Why We Still Need Collective Bargaining Today

How safe do you think it would be working at UPS today without Union oversight? If we don’t fight to save Unions today from attacks by big money, will our children be safe tomorrow? Do we care???
Read on…….

There’s a misguided move to end collective bargaining rights for unions for all the wrong reasons.   Those supporters who want to end collective bargaining see it as a cost saving measure. Those clamoring to end collective bargaining rights are looking to return to the past glory days without collective bargaining. Well, the past was not so glorified for many workers in the US.


This month marks the 100th anniversary of the New York City Triangle Fire where on March 25, 1911, 146 garment workers died after a fire broke out at the Triangle Waist Company. The mostly girls and young women, who were killed, were locked in the factory to prevent them from taking breaks.   Many perished through the fire or jumped to their deaths from the 8th and 9th floors. At that time, there was no union or collective bargaining to protect their rights or require basic work place safety for the workers.


After the fire, the New York legislature passed laws requiring automatic sprinklers, unlocked doors during working hours, doors that swing outward, to name a few. Just like today’s dissenters of collective bargaining, the same rhetoric was heard 100 years ago. Sprinklers were called “cumbersome and costly”. Others warned the new laws would drive business out of the city and state of New York.   Does this sound familiar?

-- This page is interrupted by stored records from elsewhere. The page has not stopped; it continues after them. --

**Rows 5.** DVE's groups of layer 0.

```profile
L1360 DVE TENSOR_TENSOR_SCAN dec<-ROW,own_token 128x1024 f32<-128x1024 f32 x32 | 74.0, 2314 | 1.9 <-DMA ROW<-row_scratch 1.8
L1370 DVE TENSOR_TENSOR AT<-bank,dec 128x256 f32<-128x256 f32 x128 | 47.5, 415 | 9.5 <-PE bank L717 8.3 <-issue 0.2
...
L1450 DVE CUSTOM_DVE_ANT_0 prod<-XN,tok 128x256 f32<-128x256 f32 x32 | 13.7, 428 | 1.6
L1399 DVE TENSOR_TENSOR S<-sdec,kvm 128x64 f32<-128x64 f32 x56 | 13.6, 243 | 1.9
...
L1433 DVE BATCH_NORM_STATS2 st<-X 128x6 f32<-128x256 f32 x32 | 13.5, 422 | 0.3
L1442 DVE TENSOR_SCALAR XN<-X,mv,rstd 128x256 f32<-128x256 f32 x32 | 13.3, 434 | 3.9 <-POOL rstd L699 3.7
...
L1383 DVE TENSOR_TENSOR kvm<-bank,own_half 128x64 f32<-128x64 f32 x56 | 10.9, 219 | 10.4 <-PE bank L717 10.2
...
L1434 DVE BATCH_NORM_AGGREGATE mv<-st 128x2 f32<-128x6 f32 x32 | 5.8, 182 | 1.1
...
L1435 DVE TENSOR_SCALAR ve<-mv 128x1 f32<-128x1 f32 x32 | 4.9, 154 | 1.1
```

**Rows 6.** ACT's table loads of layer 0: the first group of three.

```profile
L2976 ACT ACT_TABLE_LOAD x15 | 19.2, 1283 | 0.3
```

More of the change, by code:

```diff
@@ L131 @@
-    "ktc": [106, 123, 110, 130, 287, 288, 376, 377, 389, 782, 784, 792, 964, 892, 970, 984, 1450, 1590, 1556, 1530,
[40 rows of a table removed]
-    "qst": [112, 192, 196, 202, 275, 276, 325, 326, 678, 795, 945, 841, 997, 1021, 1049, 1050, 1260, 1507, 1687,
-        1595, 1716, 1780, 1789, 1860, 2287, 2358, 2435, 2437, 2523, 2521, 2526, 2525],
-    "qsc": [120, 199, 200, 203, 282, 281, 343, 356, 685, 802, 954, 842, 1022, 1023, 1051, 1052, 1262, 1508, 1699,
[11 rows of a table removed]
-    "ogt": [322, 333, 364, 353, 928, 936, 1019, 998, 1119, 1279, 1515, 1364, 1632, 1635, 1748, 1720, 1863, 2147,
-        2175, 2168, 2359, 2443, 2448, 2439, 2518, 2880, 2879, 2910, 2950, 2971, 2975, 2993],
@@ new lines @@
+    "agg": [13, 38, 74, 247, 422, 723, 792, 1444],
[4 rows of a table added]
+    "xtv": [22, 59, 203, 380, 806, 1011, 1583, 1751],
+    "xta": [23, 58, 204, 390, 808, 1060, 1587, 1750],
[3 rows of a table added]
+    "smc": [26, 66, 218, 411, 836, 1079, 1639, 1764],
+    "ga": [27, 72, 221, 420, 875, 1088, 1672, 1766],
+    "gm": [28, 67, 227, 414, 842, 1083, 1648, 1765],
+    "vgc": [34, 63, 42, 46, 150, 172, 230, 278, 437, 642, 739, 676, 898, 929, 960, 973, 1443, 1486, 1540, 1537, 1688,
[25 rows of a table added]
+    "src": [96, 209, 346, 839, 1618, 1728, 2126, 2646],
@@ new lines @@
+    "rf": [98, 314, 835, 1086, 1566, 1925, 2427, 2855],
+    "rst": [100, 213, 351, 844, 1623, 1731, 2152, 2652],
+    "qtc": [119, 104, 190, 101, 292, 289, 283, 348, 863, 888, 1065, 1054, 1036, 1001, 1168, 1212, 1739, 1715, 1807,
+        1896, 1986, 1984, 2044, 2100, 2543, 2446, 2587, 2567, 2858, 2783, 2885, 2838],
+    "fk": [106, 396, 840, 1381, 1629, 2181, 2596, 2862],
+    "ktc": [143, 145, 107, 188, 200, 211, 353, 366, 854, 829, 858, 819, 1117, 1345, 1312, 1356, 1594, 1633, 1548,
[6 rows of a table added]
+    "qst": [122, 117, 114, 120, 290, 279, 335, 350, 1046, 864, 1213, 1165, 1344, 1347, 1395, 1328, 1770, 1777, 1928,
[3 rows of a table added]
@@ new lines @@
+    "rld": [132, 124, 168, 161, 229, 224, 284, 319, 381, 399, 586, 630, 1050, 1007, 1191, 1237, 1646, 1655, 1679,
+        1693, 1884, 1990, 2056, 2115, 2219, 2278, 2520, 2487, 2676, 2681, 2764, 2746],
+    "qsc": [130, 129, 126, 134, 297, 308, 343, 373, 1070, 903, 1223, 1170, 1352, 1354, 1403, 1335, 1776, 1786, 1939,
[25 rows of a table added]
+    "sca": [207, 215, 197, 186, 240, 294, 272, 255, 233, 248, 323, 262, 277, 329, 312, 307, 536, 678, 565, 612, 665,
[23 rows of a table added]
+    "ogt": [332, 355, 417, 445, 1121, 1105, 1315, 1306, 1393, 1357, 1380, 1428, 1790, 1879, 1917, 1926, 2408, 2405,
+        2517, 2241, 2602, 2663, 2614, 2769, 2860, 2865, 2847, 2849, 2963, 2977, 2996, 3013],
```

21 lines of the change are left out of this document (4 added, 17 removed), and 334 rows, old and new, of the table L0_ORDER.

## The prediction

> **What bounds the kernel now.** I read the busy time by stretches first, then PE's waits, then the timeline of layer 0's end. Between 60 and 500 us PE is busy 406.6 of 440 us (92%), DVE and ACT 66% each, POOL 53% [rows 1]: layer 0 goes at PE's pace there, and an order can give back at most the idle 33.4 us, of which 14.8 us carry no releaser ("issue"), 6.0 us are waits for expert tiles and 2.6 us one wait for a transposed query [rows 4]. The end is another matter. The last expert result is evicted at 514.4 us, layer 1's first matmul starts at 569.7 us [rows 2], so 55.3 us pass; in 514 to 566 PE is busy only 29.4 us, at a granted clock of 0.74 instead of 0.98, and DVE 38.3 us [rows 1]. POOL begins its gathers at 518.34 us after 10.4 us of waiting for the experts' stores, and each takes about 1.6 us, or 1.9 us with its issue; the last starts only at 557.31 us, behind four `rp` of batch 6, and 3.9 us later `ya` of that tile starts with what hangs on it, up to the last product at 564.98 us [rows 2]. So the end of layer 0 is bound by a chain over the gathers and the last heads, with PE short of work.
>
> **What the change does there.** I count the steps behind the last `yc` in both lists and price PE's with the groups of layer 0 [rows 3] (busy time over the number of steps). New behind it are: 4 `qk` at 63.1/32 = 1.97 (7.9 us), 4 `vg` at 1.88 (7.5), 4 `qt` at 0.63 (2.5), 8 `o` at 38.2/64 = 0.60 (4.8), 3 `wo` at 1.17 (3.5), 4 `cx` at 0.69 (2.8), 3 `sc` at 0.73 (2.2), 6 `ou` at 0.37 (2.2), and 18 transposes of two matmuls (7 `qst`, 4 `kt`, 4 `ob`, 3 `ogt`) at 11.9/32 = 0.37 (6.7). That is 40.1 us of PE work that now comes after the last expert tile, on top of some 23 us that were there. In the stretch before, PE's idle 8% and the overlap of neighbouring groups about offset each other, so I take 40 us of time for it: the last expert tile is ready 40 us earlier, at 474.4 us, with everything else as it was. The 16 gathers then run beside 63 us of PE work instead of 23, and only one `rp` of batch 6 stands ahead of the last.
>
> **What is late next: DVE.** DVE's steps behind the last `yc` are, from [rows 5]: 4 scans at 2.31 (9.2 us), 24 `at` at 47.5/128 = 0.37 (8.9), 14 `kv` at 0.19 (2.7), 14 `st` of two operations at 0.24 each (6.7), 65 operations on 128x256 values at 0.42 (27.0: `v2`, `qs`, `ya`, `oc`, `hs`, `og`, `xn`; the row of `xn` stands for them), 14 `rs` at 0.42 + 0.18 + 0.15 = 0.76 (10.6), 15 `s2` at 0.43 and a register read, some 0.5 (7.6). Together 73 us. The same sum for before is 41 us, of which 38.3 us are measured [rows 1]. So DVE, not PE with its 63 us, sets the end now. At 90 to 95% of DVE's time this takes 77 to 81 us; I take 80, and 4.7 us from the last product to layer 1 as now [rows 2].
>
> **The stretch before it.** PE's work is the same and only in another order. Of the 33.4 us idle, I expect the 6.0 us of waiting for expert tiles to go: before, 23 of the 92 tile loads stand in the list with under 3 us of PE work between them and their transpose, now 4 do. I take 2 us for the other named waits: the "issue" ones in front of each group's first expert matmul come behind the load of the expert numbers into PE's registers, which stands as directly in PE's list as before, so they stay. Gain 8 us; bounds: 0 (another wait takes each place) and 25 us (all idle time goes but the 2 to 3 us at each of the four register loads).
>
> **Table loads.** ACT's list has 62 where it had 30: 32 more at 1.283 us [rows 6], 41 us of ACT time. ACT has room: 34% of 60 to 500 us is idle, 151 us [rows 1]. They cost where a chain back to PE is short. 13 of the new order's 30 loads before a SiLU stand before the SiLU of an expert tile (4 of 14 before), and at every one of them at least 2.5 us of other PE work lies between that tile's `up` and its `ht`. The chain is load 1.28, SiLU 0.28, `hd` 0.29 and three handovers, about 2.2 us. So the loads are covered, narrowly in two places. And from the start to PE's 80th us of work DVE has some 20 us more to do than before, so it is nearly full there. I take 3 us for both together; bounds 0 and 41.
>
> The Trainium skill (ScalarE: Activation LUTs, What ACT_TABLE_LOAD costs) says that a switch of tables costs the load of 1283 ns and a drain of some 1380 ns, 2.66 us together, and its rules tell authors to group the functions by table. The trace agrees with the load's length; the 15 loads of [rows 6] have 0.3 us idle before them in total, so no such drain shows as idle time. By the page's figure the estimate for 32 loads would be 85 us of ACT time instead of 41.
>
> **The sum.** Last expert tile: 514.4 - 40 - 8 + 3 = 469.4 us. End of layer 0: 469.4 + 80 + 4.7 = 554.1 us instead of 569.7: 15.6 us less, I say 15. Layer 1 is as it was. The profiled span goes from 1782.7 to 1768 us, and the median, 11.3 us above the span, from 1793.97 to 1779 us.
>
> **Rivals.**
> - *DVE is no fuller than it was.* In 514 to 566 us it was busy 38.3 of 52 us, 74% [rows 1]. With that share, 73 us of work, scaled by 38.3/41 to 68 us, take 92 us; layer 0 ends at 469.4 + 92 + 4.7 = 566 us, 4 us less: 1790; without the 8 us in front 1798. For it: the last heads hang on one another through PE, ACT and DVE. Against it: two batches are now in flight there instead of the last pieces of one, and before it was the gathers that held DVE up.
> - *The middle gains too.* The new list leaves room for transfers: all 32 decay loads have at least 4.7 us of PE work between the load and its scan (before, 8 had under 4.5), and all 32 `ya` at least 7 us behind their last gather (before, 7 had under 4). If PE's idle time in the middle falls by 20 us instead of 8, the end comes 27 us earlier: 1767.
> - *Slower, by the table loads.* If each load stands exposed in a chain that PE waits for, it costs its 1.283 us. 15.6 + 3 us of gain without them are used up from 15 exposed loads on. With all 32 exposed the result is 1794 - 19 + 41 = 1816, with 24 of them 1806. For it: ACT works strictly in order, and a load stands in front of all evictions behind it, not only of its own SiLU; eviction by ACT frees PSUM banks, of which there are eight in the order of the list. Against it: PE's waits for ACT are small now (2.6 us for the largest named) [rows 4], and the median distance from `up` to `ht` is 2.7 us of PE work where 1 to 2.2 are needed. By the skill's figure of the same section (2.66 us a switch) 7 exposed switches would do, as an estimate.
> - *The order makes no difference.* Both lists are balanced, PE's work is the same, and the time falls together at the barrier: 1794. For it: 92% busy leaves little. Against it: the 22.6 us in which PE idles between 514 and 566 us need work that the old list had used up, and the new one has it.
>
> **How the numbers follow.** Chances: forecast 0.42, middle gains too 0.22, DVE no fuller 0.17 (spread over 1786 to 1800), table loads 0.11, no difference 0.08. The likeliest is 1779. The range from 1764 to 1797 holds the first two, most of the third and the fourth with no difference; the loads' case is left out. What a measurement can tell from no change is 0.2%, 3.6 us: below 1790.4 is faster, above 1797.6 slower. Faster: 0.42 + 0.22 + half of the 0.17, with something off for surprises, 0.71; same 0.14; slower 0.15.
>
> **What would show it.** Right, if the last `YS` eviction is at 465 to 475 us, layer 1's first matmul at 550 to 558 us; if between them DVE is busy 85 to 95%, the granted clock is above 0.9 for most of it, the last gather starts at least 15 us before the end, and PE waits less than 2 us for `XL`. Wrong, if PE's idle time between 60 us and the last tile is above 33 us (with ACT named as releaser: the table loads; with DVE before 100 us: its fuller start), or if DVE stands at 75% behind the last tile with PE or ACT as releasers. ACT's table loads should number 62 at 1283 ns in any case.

Everything always boils down to cost cutting over safety and saving lives.   If today’s House Republicans and Wisconsin Republicans were alive in 1911, they would call these basic fire safety measures “job killers”.   Big business and special interest groups have always fought against rights for the working people, as too costly. Corporate interests argued against basic minimum wages, child labor laws, minimum work day hours and overtime pay, all at the cost to working people. Over the years, unions through collective bargaining have fought for the rights and safety for working Americans.

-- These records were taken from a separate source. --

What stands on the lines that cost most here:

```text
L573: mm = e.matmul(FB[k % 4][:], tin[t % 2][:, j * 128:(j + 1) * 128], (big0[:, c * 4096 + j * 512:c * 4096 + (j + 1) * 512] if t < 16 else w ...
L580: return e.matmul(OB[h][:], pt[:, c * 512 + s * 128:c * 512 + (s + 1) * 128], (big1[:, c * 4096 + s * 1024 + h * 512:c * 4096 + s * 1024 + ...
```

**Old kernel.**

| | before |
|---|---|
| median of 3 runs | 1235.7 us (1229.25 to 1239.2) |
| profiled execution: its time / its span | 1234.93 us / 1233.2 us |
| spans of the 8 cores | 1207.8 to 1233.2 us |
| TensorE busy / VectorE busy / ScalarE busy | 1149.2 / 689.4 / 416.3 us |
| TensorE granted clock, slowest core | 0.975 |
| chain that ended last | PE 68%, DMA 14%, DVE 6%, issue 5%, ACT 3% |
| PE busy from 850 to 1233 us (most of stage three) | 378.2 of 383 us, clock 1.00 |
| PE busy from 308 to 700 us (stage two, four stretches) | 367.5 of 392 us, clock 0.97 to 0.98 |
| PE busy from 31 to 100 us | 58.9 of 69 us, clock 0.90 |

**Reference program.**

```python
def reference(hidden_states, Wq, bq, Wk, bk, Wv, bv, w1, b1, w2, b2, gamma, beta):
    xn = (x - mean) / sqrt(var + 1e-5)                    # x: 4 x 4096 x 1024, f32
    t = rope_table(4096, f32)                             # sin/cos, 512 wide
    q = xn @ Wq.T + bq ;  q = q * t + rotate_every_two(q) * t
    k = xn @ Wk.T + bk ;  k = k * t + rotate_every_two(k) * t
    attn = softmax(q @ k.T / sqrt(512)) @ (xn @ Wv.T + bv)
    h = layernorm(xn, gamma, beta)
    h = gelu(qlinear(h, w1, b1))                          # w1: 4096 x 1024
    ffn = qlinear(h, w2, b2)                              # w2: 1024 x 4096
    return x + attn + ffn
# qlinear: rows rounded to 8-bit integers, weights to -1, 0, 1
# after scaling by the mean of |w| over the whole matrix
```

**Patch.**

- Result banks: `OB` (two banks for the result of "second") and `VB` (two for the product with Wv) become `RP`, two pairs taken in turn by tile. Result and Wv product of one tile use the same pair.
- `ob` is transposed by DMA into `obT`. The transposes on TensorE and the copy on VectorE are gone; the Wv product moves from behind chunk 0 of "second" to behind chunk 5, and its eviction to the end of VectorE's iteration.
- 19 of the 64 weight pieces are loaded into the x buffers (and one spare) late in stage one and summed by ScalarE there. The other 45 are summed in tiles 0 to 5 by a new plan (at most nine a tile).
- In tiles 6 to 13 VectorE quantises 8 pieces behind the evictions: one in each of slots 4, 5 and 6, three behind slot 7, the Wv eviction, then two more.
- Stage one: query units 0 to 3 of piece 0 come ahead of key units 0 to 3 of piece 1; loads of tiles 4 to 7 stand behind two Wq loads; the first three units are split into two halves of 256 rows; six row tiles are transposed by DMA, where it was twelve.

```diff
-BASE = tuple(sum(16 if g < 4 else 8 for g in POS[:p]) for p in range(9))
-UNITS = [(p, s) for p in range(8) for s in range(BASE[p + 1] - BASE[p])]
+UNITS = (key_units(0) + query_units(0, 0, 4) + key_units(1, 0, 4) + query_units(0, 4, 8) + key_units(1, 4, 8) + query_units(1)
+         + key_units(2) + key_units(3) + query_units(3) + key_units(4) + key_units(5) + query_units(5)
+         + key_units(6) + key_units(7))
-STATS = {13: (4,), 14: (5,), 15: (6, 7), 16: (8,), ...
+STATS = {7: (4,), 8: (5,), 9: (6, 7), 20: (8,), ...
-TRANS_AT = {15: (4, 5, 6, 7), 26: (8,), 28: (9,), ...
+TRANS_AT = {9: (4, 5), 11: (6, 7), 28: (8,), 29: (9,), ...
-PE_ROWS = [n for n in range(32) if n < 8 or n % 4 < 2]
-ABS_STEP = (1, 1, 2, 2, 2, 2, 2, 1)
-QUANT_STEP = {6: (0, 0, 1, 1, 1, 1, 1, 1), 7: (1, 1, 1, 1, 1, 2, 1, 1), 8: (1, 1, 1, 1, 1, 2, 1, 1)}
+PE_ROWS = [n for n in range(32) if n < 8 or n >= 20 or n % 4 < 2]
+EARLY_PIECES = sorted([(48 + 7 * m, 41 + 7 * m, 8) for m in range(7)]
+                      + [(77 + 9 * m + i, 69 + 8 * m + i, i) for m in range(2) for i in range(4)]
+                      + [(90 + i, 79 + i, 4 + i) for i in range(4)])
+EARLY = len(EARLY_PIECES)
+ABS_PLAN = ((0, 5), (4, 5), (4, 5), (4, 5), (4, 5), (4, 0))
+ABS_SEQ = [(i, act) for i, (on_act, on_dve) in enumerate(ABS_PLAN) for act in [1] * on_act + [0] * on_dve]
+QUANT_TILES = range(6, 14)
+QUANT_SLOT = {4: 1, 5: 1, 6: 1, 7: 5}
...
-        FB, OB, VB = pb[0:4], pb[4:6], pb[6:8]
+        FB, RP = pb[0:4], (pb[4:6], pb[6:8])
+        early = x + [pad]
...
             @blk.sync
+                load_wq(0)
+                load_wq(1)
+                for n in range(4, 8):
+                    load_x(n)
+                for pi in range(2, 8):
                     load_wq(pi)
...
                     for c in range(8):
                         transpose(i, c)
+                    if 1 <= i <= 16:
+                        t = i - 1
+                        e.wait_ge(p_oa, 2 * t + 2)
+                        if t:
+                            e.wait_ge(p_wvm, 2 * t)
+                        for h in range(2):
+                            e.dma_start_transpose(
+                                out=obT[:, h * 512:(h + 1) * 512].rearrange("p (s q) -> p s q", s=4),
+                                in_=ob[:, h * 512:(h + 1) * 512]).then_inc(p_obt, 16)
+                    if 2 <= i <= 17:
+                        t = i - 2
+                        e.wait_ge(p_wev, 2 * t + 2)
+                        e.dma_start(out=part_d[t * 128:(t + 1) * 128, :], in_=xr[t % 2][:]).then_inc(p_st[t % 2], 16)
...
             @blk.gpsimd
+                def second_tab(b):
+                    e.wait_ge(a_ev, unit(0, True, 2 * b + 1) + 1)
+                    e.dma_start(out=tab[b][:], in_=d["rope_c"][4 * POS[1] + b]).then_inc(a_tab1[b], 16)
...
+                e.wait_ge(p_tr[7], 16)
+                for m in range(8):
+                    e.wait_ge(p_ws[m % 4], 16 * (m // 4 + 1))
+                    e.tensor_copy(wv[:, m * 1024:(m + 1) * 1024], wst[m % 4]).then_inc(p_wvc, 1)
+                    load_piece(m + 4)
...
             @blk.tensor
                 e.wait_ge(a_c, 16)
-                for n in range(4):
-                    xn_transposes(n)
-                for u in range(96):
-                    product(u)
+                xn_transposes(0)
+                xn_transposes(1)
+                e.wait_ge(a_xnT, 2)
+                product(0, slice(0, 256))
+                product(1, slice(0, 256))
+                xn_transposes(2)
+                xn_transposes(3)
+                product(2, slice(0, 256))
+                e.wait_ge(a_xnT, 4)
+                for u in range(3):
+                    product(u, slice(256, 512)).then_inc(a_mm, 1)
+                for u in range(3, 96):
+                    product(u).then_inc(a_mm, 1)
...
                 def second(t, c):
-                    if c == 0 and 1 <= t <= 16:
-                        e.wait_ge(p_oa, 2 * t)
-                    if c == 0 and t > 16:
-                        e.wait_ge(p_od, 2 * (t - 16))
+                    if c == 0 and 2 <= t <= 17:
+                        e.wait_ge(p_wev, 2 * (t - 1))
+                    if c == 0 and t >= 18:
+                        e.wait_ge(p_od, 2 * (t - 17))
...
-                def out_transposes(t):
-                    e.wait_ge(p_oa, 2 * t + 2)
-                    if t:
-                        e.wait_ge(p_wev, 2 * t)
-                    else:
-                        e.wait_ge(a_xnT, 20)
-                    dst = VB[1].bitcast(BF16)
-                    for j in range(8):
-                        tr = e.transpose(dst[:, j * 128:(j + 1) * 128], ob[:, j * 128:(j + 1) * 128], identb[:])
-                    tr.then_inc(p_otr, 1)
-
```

If we allow collective bargaining rights to be stripped, we will return to the days of yester year when workers were not safe. By way of recent example today, the National Traffic Air Traffic Controllers Association has long requested that air traffic controllers not work alone on night shifts. Ever since 2006, the union has argued for 2 person late night shifts. And just this week, one lone air traffic controller at Regan National Airport in Washington, DC admits falling asleep, resulting in 2 planes attempting to land without his assistance. Paul Rinaldi, the head of the union representing air traffic controllers, has long argued against single person late night shifts. The cost to hire 2 air traffic controllers to work on night shifts far outweighs the costs to lives perished in an airplane crash, as the one occurred in 2006 in Kentucky due to a lone traffic controller, at the helm.


There’s an old saying that says sometimes you need to learn the hard way. When it comes to lives and basic safety, I’d rather not learn the hard way. I’d rather continue with unions and their collective bargaining efforts fighting for safety. Unions are not perfect. But, the risk of loss of lives without them is too much to bear.   Safety has a price. But, lives are priceless.